Clinic A handed you four candidate lenses. Clinic B handed you four more. This one hands you nothing — eleven lenses, six live cases, and the discipline to pick cold is the entire game now.
Run the roll call: L01 dominance test — wins no matter what they do. L02 value the matrix — model their objective, not yours. L03 iterated dominance — cross off what a rational opponent would never do. L04 best response & Nash — the stable pair when nobody has a dominant move. L05 coordination & focal points — when the fight is agreeing, not winning. L06 sequential games & backward induction — someone moves first, the other reacts. L07 commitment & credibility — giving up your own options on purpose. L08 repeated games — the shadow of the future and tit-for-tat. L09 signaling & screening — one side knows more, and either proves it or designs a menu. L10 bargaining & BATNA/ZOPA — your power is your walk-away. L11 mechanism design — you don't play the game, you write its rules.
Below are six situations from your real world, stripped of their labels, drawn from the same live decisions in DECISIONS.md. Three lean on the newest tools. Two are cumulative — the correct lens could be any of the eleven, and the wrong answers on offer are the ones people reach for out of habit. One is a trap: a shape that looks like a deal to be split but isn't one at all. Diagnose first. Solving is the easy part once you've named the shape correctly.
Your particular consult price sits well above what three other clinics in Porto Alegre charge — and instead of just asserting quality, you publish your real GTR and complication rates on your site for anyone to check before they book.
Which lens?
A health-plan administrator offers to add your practice to their network — but before naming a number, you first tally what you already bill self-pay for that same volume, because that's what you'd keep doing if this negotiation goes nowhere.
Which lens?
You pay referring physicians a flat fee per patient they send, no matter whether that patient shows up for a consult — and lately the referrals have skewed toward padded, low-acuity leads chasing the fee rather than genuine cases.
Which lens fixes this?
You publish, in writing, on the SlideCraft pricing page: Expert-tier subscribers keep their $59 rate for life, even after list price rises — and you deliberately make it a public promise, not a quiet internal policy, so you can't walk it back later without visibly breaking your word.
Which lens, now that all eleven are in play?
You raise your Google Ads bid on your shared keyword and leave it running, visible, at the top of the results all month — before the rival clinic sets its own bid for the period — counting on them anchoring their number off whatever they see sitting above them.
Which lens?
A prospective device sponsor for the skull-base course tells you, plainly, that their entire regional marketing line for this quarter is capped at R$12,000 — full stop, no exceptions.

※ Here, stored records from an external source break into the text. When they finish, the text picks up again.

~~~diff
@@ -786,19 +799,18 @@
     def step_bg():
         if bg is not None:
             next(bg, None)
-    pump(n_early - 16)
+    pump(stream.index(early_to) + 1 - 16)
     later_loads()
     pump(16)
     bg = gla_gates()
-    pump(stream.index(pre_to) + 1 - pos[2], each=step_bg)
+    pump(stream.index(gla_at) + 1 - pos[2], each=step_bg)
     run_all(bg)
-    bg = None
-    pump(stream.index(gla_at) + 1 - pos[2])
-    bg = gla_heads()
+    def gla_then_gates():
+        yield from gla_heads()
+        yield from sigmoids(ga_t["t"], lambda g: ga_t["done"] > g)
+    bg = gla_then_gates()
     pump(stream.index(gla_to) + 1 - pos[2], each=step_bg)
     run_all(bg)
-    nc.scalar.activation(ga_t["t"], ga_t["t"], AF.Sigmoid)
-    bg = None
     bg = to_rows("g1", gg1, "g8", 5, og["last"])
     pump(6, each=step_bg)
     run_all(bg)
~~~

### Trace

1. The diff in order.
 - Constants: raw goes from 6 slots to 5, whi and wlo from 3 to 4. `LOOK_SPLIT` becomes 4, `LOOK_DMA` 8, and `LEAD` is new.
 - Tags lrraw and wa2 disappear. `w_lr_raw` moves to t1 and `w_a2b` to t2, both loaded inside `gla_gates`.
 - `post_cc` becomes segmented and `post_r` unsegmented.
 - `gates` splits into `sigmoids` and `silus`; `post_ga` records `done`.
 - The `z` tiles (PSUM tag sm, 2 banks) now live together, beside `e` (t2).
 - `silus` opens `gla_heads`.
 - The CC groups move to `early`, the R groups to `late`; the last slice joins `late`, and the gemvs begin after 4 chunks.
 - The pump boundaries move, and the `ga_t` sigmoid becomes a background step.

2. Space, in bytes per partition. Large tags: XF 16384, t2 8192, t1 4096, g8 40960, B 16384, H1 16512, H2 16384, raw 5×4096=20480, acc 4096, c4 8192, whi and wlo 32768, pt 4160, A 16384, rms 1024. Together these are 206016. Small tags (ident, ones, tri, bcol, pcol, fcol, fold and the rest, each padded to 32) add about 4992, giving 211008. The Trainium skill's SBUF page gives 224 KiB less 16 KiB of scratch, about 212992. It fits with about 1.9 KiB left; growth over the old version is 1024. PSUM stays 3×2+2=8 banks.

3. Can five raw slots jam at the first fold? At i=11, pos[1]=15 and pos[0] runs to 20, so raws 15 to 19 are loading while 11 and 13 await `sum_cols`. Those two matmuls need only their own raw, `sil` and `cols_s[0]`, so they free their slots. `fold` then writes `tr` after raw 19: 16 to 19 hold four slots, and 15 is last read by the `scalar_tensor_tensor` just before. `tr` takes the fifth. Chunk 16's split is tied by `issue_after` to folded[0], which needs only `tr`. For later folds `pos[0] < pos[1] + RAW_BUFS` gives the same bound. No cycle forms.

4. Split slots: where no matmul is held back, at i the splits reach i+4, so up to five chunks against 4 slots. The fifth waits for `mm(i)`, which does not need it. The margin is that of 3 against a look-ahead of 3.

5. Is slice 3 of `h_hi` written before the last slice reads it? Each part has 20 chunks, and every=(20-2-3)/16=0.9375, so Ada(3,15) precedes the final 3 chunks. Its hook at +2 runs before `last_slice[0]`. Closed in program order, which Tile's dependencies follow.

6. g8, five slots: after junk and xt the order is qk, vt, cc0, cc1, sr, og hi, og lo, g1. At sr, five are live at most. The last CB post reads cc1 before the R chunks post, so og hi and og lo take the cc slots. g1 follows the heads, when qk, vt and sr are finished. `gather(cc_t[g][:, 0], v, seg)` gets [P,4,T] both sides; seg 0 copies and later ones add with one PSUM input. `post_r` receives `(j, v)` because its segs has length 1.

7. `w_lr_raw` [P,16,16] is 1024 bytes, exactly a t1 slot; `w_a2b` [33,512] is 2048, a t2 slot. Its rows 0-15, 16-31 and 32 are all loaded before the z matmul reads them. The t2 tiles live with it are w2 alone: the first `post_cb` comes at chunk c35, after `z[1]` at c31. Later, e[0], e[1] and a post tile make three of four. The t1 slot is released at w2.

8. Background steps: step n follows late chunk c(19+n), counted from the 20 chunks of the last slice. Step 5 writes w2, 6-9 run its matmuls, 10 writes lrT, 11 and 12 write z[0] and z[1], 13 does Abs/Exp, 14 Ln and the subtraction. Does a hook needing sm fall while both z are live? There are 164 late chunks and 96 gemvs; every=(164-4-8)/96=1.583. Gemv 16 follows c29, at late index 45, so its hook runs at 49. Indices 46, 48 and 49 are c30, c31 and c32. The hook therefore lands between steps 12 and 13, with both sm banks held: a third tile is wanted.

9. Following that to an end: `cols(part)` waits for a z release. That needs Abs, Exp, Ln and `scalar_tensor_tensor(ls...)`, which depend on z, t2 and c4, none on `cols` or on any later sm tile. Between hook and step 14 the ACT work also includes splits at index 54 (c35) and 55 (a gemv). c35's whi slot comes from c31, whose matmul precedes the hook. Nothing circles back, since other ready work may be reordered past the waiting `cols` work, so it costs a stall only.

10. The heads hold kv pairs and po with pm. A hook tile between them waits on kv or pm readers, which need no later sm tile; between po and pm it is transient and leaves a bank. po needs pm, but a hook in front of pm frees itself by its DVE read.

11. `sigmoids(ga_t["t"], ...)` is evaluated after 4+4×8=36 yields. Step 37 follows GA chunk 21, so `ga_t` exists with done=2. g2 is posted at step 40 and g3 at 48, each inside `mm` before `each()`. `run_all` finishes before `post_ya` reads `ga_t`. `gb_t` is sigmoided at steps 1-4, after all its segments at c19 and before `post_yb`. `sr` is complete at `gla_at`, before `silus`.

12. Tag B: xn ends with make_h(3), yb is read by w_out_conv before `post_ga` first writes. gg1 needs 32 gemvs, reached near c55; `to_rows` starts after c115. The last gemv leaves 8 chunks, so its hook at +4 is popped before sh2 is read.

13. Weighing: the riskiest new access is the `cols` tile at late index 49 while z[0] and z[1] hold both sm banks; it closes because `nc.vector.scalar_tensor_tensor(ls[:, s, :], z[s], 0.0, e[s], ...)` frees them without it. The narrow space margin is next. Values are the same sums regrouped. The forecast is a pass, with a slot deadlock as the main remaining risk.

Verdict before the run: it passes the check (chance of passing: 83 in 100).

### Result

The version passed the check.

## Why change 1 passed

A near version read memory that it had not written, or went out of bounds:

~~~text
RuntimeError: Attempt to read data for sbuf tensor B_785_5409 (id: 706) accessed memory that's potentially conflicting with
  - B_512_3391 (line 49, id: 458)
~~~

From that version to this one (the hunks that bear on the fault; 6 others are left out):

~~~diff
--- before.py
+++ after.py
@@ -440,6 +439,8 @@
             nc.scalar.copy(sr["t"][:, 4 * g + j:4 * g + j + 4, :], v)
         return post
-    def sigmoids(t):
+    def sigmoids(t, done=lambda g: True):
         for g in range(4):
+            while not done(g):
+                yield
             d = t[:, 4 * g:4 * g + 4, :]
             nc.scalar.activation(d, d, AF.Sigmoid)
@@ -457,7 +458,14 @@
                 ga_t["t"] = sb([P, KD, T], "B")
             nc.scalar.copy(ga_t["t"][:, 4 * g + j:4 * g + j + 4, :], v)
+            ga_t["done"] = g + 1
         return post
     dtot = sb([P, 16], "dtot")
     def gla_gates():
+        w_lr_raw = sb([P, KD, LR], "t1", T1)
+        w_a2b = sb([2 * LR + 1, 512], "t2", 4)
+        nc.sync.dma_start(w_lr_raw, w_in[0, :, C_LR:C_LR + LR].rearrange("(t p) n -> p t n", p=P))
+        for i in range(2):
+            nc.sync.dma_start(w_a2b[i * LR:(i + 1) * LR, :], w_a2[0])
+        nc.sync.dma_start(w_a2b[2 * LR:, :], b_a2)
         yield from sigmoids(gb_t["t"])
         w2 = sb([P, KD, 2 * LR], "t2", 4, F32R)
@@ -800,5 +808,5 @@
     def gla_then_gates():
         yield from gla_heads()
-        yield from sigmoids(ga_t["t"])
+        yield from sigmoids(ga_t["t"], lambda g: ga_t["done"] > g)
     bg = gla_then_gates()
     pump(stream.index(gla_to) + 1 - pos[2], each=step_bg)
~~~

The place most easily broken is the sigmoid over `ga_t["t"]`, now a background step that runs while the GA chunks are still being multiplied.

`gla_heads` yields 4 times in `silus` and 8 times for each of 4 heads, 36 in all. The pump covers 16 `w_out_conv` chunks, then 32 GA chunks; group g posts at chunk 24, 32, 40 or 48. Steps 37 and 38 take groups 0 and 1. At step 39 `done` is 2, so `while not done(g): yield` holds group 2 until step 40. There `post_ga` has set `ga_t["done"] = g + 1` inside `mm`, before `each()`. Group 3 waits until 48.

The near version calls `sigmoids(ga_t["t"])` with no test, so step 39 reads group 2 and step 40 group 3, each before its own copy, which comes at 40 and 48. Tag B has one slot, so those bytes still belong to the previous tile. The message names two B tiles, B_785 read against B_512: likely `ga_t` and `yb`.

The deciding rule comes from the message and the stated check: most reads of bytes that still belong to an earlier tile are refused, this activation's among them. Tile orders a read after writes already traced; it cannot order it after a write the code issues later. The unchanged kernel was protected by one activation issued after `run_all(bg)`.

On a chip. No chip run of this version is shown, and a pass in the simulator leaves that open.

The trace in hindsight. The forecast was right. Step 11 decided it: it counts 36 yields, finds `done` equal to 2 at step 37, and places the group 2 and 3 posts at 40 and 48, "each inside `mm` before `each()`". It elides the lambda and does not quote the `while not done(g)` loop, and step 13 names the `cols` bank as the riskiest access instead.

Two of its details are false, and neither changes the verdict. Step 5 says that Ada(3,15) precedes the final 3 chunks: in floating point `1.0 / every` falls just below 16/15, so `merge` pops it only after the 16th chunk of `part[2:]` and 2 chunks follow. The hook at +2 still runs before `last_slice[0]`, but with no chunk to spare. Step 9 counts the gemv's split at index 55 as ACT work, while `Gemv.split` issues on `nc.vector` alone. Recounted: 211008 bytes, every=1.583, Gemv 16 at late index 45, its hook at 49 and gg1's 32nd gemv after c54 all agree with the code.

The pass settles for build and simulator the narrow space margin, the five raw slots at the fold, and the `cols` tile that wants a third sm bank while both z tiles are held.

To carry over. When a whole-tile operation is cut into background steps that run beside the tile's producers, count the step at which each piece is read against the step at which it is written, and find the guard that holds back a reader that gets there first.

You already hold a signed offer from another sponsor for R$18,000.
Which lens?
| If you catch yourself thinking… | Reach for |
|---|---|
| "Wait — which of the first eight tells was this again?" | Clinics A (L01–04) & B (L05–08) hold those fingerprints — this page only adds L09–11 |
| "I know something they don't — words alone won't prove it" | Signaling (L09) — take the costly, hard-to-fake action |
| "They know something I don't — I need them to sort themselves" | Screening (L09) — design the menu, let them self-select |
| "The first question isn't what I want — it's what I get if we don't agree" | Bargaining & BATNA/ZOPA (L10) — find floor, ceiling, surplus |
| "My floor sits above their ceiling — no price beats both outside options" | No ZOPA (L10) — take your BATNA and walk |
| "I'm not really a player here — I get to write the rules" | Mechanism design (L11) — redesign so honest is each player's best move |
Eleven lenses are useless if you can't tell, cold, which one a live situation needs. The tool was never the hard part — recognising the shape before you reach for anything is. That recognition is the actual course.
Do this before you next solve anything. Open DECISIONS.md, pick a row from Live Now or Recurring — the payer matrix, the sponsorship ask, the referral incentive redesign, whichever is most live this week. Before reaching for any matrix, write one line: which of the eleven lenses is it? Not a category from this page — from the whole arc.
Then say why in a sentence, solve it, act on it, and move the row to Resolved once it plays out. Write the REVIEW-*.md — predicted outcome vs. actual, and what the matrix got wrong. That back-half honesty is what turns eleven quiz lenses into one working instinct.